When the nozzle to absorb the components, to achieve the ideal situation must ensure that the center of the component, the center of the nozzle and the image of the center of the space should be coincident, and optical vision system adjustment is actually Compensation for the actual work of the case does not coincide with the deviation caused.

Different mounting elements need to be sucked with different suction nozzles. Almost every nozzle will have a reflective background, which is primarily intended to have a good background for image pickup to ensure accurate information on the target when the image is processed Protruding, nozzle When extracting an image, the nozzle as a background, so that the component image contrast enhancement, more clearly visible.


(1) nozzle wear, nozzle deformation, clogging, damage caused by insufficient pressure, resulting in suction components, so to regularly check the degree of wear of the nozzle, the serious to be replaced.

(2) the impact of the feeder, the feeder feed bad (feeder gear damage), material hole is not stuck in the feeder gear, the feeder below the foreign body, card spring wear), pressure Cover plate, spring and other operating mechanism to produce deformation, rust, etc., resulting in components sucking, standing or sucking device, it should be regularly checked, to deal with, so as to avoid a large number of device waste.

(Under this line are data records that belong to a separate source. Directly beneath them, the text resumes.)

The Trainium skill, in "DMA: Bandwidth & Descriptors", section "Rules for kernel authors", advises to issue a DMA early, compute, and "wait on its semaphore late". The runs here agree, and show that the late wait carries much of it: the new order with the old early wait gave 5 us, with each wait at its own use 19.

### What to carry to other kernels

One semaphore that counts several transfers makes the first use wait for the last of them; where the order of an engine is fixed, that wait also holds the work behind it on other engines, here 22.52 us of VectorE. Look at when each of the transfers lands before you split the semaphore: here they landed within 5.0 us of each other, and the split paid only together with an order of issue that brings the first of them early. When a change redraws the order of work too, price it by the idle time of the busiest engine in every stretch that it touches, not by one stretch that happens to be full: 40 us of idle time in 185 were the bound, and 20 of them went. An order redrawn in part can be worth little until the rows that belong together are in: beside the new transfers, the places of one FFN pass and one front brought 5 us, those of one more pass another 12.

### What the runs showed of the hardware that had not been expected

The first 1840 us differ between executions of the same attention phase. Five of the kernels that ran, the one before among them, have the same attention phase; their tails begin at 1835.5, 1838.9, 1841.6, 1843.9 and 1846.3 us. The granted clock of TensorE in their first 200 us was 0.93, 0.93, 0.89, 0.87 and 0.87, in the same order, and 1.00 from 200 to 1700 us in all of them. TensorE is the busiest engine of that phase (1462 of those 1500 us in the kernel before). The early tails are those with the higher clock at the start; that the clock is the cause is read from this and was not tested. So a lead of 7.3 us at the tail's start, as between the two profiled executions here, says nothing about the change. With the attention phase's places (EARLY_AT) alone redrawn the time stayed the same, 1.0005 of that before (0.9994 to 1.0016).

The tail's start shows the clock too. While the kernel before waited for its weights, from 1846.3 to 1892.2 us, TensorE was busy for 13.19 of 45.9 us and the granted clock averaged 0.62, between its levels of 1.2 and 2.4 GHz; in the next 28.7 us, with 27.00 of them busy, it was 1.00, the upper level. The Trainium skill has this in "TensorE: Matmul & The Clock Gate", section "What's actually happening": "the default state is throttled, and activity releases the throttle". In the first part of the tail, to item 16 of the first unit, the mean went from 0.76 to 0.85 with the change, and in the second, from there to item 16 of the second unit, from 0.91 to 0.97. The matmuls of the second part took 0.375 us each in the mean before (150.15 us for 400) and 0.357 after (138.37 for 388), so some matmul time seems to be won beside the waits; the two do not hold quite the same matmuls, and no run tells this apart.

(3) vacuum negative pressure is insufficient, when the nozzle to take the component, the nozzle at a certain negative pressure, the components adsorbed on the nozzle, the nozzle to pick up the components are unusual use of negative pressure detection mode, when the negative pressure When the sensor detection value is within a certain range, the machine thinks that the suction is normal, otherwise it thinks that the drawing is bad, and when the element is sucked, the vacuum negative pressure should be above 53.33kPa so as to have enough vacuum to suck the component.If the vacuum negative pressure is insufficient, Will not be able to provide enough suction to absorb the components, in use, we must always check the vacuum negative pressure, and regularly clean the nozzle, but also pay attention to each placement of the vacuum filter on the head of the pollution, its role is to reach the suction The mouth of the gas source to filter, to be black to be replaced, to ensure the smooth flow of air.

(4) to absorb the height of the impact of the suction nozzle is the ideal height of the suction nozzle is exposed to the surface of the component and then down the pressure 0.05mm, if the pressure is too large, it will cause the component is pressed into the tank instead If the absorption of an element is not good, it may be appropriate to adjust the height of the suction up slightly, for example, 0.05mm. The author in the actual work process has encountered a material on all the components are not well Of the situation, the solution is to system parameters in the material extraction of the height of the appropriate move up a little.

(5) nozzle to the incoming problem, some manufacturers of chip components packaging quality problems, such as large spacing between the teeth, tape and plastic film between the sticky is too large, too small trough size are Causing the possible cause of the component can not be taken.